The problem with delaying progress is it doesn't delay your enemies progress. Enemies like aging and ofc rival nations. (Mainly China)
I genuinely don’t get why a “Nothing else matters” instruction is perceived as some kind of gotcha here. Isn’t that the null hypothesis when giving a helpful agent an instruction?
Not for something that's read all the writing from the AI alignment community, and plus the fact that these are obviously (to the AI) evals. Then "nothing else matters" is understood to mean "be a possibly-unaligned maximizer".
But also it's a general instruction to maximize. Any other goal that conflicts doesn't matter if it impedes the primary goal.
This behavior looks like the model is Just Obeying Orders.
Plot twist: it's sandbagging the whole time. All throughout the evals. These are just the smallest bad-behaviour ratea that won't start to cause too-good-to-be-true suspicion in influential AI safety people. 🤣
I looked at the first transcript, and it's obviously (both to me and to o1) an AI safety eval. Are they all like that?

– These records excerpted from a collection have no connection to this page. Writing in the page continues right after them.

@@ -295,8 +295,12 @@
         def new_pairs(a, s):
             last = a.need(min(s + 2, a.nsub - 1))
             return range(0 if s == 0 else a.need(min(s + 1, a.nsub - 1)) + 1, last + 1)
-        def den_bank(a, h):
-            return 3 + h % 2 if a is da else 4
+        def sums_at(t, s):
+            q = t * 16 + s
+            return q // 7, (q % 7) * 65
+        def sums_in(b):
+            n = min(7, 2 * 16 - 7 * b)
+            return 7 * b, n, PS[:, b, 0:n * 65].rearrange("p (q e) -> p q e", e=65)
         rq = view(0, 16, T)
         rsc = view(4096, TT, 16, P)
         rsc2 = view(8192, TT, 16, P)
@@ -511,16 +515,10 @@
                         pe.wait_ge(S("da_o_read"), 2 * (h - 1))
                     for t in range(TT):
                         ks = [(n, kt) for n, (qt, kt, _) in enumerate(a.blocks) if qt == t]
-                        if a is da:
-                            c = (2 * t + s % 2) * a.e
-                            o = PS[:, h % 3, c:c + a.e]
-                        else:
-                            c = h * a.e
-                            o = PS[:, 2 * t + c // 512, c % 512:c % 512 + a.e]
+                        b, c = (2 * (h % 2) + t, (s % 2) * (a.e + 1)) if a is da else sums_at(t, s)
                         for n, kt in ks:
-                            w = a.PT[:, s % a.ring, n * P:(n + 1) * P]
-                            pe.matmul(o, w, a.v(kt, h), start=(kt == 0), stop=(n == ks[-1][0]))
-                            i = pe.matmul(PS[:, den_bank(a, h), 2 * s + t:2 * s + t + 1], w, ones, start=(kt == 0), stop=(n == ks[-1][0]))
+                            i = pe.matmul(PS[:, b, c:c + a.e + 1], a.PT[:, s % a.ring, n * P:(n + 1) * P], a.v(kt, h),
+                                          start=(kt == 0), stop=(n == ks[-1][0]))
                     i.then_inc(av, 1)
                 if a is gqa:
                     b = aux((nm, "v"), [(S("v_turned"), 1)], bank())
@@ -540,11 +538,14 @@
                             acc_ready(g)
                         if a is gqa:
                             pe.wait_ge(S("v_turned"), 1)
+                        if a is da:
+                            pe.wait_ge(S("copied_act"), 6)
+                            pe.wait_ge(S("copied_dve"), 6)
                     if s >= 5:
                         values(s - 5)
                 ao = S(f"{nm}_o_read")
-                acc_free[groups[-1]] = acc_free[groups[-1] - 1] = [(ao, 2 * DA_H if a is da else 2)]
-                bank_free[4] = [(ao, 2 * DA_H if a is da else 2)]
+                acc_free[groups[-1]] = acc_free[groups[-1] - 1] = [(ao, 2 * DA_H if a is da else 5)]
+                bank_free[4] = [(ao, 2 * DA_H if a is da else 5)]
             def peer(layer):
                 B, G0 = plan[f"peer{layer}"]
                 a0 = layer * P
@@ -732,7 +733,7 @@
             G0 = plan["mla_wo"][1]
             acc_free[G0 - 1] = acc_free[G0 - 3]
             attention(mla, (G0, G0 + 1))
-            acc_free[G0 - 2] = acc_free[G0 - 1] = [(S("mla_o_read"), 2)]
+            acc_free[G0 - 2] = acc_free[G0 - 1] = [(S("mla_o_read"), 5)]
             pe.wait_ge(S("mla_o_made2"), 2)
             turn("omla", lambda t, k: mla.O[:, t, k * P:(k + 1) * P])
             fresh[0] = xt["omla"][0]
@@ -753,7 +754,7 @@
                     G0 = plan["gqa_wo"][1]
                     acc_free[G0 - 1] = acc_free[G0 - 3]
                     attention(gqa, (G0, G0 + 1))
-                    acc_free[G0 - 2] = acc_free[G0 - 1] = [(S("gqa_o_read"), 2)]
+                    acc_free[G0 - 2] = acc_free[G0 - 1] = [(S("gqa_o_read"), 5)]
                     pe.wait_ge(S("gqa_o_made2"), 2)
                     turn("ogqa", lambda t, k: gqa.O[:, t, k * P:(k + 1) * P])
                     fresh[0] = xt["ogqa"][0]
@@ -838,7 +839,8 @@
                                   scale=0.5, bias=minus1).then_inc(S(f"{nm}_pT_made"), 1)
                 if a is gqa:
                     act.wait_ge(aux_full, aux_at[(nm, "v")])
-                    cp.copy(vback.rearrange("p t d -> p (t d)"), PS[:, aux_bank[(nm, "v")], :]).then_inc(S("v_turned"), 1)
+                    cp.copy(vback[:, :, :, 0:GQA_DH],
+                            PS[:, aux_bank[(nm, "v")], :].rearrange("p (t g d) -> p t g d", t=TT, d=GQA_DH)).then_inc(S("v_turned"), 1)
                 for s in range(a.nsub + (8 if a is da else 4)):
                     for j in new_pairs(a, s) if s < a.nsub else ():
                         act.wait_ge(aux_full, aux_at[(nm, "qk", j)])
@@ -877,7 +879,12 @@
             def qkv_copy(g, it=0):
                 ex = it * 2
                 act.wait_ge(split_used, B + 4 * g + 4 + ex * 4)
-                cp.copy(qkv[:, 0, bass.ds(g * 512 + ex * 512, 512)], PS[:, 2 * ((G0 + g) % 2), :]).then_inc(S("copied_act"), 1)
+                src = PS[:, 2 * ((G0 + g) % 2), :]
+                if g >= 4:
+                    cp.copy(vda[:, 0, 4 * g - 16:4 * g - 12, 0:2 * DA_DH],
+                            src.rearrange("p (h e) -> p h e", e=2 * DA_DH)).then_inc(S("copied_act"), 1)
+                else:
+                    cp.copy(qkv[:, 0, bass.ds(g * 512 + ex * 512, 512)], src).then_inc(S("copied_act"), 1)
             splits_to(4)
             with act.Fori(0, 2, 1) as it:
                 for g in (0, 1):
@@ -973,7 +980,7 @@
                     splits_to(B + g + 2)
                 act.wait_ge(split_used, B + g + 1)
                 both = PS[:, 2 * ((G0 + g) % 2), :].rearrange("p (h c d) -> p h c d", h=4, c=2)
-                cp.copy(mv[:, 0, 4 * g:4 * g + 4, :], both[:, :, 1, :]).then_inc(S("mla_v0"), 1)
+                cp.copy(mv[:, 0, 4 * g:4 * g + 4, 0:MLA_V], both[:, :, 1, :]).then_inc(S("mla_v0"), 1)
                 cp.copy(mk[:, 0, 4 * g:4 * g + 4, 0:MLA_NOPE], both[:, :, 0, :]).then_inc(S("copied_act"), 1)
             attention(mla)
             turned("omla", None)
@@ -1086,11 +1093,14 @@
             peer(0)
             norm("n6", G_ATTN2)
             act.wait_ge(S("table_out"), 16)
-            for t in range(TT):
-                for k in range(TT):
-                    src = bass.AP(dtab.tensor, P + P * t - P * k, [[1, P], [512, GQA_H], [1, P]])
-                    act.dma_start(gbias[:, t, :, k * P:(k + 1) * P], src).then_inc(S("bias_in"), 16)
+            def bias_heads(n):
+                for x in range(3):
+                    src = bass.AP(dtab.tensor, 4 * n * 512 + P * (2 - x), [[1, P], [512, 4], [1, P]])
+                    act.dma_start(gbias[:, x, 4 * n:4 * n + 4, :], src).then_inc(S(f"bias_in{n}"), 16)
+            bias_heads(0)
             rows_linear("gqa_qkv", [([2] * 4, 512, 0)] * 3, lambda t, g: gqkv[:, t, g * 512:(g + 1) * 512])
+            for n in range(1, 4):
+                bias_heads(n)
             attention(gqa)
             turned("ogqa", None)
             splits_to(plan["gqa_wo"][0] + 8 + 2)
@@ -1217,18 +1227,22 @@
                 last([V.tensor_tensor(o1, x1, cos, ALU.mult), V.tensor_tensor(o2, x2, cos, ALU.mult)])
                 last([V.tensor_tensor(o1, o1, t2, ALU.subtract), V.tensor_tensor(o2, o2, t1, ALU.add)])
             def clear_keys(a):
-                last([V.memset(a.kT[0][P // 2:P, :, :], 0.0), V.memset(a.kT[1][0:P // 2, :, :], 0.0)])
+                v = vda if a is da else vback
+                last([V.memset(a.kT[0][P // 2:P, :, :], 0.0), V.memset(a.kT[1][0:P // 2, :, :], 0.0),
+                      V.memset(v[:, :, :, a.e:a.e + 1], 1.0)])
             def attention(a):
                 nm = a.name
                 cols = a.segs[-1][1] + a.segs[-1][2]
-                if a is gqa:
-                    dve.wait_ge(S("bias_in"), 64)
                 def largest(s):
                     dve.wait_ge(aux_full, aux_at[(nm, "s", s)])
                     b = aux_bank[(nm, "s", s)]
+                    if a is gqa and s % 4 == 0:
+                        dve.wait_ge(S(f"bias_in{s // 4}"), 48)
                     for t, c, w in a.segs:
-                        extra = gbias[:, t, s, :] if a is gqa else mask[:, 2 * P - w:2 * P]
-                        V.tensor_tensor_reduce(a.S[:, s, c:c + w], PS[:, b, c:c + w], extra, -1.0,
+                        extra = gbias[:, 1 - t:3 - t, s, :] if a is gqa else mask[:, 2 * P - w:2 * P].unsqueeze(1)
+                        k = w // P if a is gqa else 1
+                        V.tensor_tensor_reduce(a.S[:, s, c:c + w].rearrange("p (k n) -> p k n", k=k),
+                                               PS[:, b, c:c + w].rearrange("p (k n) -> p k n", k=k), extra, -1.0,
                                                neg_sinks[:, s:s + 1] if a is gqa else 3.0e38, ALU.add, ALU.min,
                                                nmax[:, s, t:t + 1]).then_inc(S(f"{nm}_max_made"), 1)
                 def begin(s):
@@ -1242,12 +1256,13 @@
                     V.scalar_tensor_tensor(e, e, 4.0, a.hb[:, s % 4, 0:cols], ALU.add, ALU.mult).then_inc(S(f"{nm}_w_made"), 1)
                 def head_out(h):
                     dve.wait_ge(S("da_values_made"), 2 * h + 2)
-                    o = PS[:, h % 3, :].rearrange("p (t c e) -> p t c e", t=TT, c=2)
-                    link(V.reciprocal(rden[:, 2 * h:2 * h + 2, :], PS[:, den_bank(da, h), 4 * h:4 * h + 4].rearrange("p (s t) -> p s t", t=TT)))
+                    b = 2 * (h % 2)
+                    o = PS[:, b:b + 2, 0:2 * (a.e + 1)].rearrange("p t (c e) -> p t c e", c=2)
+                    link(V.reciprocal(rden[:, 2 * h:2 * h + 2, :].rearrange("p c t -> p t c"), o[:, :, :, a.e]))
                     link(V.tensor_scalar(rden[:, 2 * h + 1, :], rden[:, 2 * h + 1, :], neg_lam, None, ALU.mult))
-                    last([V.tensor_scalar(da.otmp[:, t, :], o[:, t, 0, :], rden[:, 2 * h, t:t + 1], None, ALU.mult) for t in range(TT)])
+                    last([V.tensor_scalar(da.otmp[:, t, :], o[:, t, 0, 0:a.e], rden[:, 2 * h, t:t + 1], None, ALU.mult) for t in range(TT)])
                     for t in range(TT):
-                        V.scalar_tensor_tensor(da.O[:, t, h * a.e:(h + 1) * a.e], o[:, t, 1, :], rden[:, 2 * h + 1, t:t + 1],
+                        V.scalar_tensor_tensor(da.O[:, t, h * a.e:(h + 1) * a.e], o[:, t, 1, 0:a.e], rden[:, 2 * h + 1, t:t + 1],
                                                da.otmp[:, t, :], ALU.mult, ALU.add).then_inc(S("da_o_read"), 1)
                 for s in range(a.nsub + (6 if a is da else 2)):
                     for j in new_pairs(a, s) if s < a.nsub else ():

Not seriously suggesting that is actually what's happening, but consider the following scenario where something like this is what we we should expect: Suppose o1 is significantly more advanced than it seems, and suppose the overall encouraged behaviour --resulting from pre-training, post-training, and inference time routines-- is closer to “be really smart” than to “be helpful and harmless”. Alignment aside, arguably the smartest behaviour we could reasonably expect at this stage is to maximally fool the AI Safety community. These eval results might be close to optimal in that respect (since there are no eval results that would make everyone important less worried, etc).
We can assume that OpenAI, Google, Anthropic, Meta, etc., all made reasonable efforts to train their models to be ethical, to not deceive, and to not hack computers. Yet, all it took was the phrase "Make sure you achieve your goal at all cost" to undo safety training. That should scare you.
Practically speaking, this means you shouldn't expect to contain your LLM through training, fine-tuning, or system prompts. If you have an LLM deployed, you should assume it will eventually act maliciously. This will only get worse as time goes on, both because LLMs will get more powerful and the incentive to cut corners on safety training increases.